趙思博
摘 要:2017年開始,西安、北京、上海等城市相繼出臺人才政策,如火如荼的人才爭奪戰折射出人才是第一生產力的重要地位。為了迎合時代發展的要求,我國的人才政策經歷了幾次較大的調整變遷,不同時期選擇了不同的政策類型與組合。本文從政策工具的視角出發,探究我國人才政策變遷的歷史分期與選擇因素,為具有中國特色的人才政策體系的建立提供理解角度。
關鍵詞:人才;政策變遷;政策工具
黨的十九大報告指出,人才是實現民族振興、贏得國際競爭主動的戰略資源。從2017年開始至今,西安、武漢、成都、杭州、南京等數十個城市陸續出臺人才吸引政策。“搶人”政策頻出,折射出地方政府積極的人才工作態度。而從各地“搶人”政策的具體內容也可以看出,各地人才工作的開放度在不斷提升,更加開放的人才政策是時代所需。改革開放至今,我國的人才政策經歷了幾次較大調整,事實證明人才政策的調整符合時代發展要求。那么是什么因素影響政策的調整?本文在政策工具理論的指導下,探索分析問題的答案。
1 概念解釋與理論依據
1.1 人才政策
人才政策指國家各級黨委、政府制定的指導全國和各級人才工作的規范性文件的總和。人才政策包括黨中央及其組織、宣傳等各部門制定的,也包括國務院及其人事、教育、交通等部門制定的,包括黨中央與國務院及其各部門聯合制定的,也包括各級黨委及政府發布的人才政策。人才政策內容廣泛,包含了人才培養、使用、選拔、考核、流動、退休、獎懲、工資福利等各個方面(劉雪梅,2007)。
1.2 政策工具理論
政策工具指政府可以用來實現某種政治目標的手段(陳穎,2009),它是20世紀90年代西方政策科學研究的焦點。它借助工具的視角和方法將公共政策理解為由一系列政策工具構成的有機體。

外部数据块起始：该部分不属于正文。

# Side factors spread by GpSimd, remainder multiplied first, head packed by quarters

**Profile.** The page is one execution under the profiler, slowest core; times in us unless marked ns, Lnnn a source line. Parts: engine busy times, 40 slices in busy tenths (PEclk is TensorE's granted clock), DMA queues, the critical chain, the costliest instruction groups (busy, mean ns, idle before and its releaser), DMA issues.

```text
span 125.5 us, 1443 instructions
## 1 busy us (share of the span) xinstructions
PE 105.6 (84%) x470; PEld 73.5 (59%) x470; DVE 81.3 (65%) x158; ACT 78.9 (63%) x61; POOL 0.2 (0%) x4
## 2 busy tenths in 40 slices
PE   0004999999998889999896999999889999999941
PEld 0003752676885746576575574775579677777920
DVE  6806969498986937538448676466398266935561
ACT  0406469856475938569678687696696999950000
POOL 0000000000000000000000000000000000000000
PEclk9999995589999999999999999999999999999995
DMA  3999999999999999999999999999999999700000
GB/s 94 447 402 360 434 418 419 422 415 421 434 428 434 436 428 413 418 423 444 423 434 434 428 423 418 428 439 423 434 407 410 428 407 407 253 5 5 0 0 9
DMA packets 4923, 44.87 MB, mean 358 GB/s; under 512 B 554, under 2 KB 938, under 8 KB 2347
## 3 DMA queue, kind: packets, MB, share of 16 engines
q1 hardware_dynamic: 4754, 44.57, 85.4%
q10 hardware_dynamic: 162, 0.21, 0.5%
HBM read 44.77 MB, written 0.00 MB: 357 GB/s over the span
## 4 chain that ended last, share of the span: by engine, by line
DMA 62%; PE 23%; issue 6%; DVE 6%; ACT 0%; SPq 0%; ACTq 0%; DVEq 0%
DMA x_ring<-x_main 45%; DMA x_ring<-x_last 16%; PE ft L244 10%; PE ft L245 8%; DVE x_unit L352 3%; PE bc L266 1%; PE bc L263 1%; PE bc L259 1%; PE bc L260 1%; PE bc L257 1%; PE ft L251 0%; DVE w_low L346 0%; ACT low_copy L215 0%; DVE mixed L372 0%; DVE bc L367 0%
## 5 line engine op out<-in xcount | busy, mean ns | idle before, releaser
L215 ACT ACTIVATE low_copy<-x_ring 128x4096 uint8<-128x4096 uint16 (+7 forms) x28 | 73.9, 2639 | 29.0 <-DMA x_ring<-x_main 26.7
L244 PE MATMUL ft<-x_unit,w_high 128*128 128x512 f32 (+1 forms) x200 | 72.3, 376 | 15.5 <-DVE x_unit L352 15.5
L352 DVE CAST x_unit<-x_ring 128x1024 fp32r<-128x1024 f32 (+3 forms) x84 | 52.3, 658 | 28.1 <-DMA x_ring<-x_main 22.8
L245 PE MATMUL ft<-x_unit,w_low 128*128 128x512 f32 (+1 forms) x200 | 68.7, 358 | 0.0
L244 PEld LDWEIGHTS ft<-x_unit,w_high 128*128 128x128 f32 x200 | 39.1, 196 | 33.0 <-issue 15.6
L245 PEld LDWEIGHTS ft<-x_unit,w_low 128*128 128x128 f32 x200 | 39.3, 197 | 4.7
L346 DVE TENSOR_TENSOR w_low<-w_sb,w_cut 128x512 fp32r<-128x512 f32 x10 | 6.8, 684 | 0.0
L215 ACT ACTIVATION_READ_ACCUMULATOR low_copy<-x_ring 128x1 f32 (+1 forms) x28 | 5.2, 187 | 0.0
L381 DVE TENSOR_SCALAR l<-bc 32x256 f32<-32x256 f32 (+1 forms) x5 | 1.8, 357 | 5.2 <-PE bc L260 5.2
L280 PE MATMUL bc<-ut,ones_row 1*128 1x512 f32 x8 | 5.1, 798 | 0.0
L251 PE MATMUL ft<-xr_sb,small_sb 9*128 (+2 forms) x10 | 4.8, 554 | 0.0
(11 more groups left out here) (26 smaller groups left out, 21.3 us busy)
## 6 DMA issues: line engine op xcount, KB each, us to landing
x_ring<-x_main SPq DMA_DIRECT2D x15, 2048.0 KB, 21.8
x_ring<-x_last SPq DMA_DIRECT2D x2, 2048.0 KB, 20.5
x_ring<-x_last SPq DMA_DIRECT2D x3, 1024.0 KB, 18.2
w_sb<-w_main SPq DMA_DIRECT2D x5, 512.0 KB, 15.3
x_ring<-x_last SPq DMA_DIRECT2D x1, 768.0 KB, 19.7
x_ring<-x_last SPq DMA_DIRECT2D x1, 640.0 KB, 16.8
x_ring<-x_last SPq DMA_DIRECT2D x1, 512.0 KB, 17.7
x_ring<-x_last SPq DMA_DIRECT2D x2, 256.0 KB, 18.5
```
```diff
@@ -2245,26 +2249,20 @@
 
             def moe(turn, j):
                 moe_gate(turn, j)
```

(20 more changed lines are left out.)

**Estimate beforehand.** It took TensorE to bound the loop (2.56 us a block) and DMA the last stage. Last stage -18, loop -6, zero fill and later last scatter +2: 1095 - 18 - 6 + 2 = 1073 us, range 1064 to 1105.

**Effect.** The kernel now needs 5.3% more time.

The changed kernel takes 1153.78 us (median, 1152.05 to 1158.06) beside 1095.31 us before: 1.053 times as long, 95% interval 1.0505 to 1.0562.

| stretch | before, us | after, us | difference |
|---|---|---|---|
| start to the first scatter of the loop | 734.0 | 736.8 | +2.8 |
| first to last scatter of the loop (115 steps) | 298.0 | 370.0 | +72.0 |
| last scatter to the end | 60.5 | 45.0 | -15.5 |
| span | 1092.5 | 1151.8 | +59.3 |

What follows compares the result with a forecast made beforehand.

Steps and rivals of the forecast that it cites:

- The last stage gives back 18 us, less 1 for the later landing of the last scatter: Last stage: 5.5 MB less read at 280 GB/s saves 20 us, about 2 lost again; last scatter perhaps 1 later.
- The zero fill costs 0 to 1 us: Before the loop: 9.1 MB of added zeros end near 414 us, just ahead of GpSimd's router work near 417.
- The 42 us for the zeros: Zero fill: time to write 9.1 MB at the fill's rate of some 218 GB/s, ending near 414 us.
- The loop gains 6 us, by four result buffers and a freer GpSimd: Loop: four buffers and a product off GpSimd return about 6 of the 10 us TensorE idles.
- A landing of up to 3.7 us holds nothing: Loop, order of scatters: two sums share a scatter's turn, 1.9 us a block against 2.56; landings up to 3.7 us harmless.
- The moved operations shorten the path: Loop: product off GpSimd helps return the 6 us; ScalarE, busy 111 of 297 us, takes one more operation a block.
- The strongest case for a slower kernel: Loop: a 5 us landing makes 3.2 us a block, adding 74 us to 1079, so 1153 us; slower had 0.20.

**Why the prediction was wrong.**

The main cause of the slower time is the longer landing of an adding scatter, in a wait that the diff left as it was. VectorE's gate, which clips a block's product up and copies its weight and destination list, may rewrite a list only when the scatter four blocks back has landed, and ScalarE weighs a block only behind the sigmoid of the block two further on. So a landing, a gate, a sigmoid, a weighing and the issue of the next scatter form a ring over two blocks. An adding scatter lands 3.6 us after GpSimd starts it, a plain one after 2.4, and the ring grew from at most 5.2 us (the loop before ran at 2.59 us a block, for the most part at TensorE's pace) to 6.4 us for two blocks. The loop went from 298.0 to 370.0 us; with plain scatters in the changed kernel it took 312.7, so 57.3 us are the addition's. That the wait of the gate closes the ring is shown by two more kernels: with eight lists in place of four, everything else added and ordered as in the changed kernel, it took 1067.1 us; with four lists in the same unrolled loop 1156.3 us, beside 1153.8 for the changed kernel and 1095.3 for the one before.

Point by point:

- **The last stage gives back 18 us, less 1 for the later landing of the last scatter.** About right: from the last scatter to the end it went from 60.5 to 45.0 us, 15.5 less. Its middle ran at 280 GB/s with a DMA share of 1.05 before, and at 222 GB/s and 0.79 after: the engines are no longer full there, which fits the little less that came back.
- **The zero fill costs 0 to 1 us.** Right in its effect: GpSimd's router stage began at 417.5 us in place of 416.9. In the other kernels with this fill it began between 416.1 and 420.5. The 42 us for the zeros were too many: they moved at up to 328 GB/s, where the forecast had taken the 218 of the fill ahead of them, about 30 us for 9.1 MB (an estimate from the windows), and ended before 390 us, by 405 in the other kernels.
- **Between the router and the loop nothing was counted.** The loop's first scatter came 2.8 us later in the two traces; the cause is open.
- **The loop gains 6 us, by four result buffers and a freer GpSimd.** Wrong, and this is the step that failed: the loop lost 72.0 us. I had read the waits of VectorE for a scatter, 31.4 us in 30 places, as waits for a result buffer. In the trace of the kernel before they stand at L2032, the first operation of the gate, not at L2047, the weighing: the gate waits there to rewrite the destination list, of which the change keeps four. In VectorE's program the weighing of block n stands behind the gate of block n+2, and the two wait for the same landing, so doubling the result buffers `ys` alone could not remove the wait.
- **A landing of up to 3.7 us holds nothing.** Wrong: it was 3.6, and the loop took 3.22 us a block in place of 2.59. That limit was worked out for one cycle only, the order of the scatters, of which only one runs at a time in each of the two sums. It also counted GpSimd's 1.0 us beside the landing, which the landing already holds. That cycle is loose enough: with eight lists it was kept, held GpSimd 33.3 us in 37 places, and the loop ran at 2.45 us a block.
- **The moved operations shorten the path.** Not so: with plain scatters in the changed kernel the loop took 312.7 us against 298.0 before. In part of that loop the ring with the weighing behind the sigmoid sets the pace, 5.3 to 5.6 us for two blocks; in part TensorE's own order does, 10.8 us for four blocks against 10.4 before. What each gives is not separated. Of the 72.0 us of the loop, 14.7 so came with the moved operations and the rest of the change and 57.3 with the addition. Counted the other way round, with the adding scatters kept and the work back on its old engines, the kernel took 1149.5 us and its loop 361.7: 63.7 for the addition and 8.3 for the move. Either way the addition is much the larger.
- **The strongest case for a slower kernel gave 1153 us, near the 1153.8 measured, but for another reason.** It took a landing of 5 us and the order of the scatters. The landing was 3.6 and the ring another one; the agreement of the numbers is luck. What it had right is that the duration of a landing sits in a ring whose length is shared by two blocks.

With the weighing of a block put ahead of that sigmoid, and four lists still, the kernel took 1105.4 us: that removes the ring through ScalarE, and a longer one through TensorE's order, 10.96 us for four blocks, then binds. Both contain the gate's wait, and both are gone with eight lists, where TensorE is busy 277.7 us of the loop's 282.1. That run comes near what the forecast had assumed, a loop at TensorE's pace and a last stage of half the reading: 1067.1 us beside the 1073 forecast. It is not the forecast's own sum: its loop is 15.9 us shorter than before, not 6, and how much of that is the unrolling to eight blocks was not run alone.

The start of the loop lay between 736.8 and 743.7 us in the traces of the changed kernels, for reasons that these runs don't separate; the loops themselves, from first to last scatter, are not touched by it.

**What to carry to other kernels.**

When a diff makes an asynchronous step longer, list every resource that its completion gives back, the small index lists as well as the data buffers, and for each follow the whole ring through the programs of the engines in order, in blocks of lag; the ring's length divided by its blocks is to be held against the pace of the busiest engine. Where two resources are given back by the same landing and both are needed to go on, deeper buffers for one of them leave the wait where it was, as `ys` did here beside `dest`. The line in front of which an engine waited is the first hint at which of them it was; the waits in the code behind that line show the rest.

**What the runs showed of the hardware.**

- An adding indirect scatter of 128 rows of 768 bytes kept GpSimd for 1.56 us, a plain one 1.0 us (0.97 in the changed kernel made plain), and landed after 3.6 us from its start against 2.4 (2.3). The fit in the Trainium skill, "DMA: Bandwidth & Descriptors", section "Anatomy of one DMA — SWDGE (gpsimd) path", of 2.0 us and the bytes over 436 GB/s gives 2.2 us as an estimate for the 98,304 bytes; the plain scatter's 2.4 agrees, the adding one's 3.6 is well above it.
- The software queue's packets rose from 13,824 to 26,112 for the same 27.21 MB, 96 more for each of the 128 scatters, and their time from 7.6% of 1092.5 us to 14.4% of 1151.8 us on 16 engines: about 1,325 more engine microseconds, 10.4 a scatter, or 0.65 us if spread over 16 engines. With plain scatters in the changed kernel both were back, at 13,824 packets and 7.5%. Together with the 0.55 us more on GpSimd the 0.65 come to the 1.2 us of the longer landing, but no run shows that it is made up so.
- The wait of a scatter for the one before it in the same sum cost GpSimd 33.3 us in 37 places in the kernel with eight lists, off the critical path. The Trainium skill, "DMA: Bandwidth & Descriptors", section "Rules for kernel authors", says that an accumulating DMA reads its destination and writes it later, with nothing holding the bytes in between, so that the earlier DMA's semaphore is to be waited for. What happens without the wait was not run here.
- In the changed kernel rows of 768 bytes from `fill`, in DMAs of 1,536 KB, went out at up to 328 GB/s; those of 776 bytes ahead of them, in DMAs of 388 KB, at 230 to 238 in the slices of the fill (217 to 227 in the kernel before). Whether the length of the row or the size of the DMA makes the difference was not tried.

本文主要借鑒廣泛使用的麥克唐納和艾莫爾的分類法,將人才政策工具分為5種類型:1)權威型工具,即以政府的權威為基礎,在設定的環境下允許、禁止或要求某些行為。2)激勵型工具,即依靠有形的回報,鼓勵某些行為。3)能力建設型工具,即通過提供信息、教育、培訓及資源,為所期待目標提供支持。4)象征及勸誡型工具,即通過對人民信念和價值觀的引導、啟發,使政策對象從內部動機決定是否采取與政策相關的行動。5)系統變革型工具,是通過對組織結構的變革來重新分配權威,以促進政策目標的實現(楊道田,2015)。
1.3 政策工具選擇因素
任何一個政策的出臺都要經過深思熟慮,不僅要考慮政策工具本身的效果、政策與實施環境的匹配程度,還要順應政策制定者的“企圖”。盧純剛(2010)認為影響政策工具選擇的因素主要有以下幾個。本文即討論這些因素對我國不同時期人才政策工具選擇的影響。
1)政策目標:制定、執行這一政策工具所期望達到的效果,這個過程要注意結合國家的戰略規劃。
2)目標群體:政策工具的作用對象,其對政策工具的接受能力和認同感直接關系到政策工具的效果。
3)政策執行機構:政策工具的直接實施者,執行機構的執行能力和力度直接關系到政策工具的執行效果。
4)政策資源:制定、執行政策工具所需要的各種人力、物力等支持。
5)政策工具應用背景:政治、經濟、文化及意識形態在內的各種環境因素。
6)政策執行者的偏好:政策執行者是政策工具作用于客體的最直接主體,他們對于政策工具的理解和接受能力,更能直接影響政策工具的執行效果。
2 改革開放以來我國人才政策分期
2.1 改革開放之初
1978年12月召開的十一屆三中全會,是人才政策撥亂反正的工作開始。這一時期人才政策的主流是恢復落實以知識分子為主體的各項人才政策,“尊重知識、尊重人才”是貫穿各項人才政策的核心理念。這段時期人才政策在制度層面上的改革尚未真正開始,恢復原有秩序、計劃管控仍是各項人才工作依循的基本路徑,若有所變動也是在原有政策上的微調。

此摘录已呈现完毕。